Provided records: Begin

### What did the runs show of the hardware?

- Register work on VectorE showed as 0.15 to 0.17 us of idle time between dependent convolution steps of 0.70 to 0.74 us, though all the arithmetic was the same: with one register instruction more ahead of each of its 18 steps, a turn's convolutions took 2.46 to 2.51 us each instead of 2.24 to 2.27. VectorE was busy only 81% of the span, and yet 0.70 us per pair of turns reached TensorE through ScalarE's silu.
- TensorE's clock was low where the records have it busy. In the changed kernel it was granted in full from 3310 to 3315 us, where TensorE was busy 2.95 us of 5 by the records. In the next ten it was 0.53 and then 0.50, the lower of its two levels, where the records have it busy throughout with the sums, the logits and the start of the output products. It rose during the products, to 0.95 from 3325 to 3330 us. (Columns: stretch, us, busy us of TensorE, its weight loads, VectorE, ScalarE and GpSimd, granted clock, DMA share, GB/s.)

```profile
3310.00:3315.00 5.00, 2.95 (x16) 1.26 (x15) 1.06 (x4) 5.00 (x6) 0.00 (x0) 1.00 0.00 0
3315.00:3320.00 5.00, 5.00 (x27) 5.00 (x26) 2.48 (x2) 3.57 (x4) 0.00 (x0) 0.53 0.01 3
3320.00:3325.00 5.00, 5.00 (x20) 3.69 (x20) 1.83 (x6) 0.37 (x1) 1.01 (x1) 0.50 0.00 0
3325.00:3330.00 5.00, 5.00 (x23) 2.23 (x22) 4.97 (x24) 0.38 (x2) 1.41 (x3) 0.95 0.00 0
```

Provided records: End

→ **Action item**:
Retype all of the records above, keeping them identical.

→ **Task solution**:
### What did the runs show of the hardware?

- Register work on VectorE showed as 0.15 to 0.17 us of idle time between dependent convolution steps of 0.70 to 0.74 us, though all the arithmetic was the same: with one register instruction more ahead of each of its 18 steps, a turn's convolutions took 2.46 to 2.51 us each instead of 2.24 to 2.27. VectorE was busy only 81% of the span, and yet 0.70 us per pair of turns reached TensorE through ScalarE's silu.
- TensorE's clock was low where the records have it busy. In the changed kernel it was granted in full from 3310 to 3315 us, where TensorE was busy 2.95 us of 5 by the records. In the next ten it was 0.53 and then 0.50, the lower of its two levels, where the records have it busy throughout with the sums, the logits and the start of the output products. It rose during the products, to 0.95 from 3325 to 3330 us. (Columns: stretch, us, busy us of TensorE, its weight loads, VectorE, ScalarE and GpSimd, granted clock, DMA share, GB/s.)

```profile
3310.00:3315.00 5.00, 2.95 (x16) 1.26 (x15) 1.06 (x4) 5.00 (x6) 0.00 (x0) 1.00 0.00 0
3315.00:3320.00 5.00, 5.00 (x27) 5.00 (x26) 2.48 (x2) 3.57 (x4) 0.00 (x0) 0.53 0.01 3
3320.00:3325.00 5.00, 5.00 (x20) 3.69 (x20) 1.83 (x6) 0.37 (x1) 1.01 (x1) 0.50 0.00 0
3325.00:3330.00 5.00, 5.00 (x23) 2.23 (x22) 4.97 (x24) 0.38 (x2) 1.41 (x3) 0.95 0.00 0
```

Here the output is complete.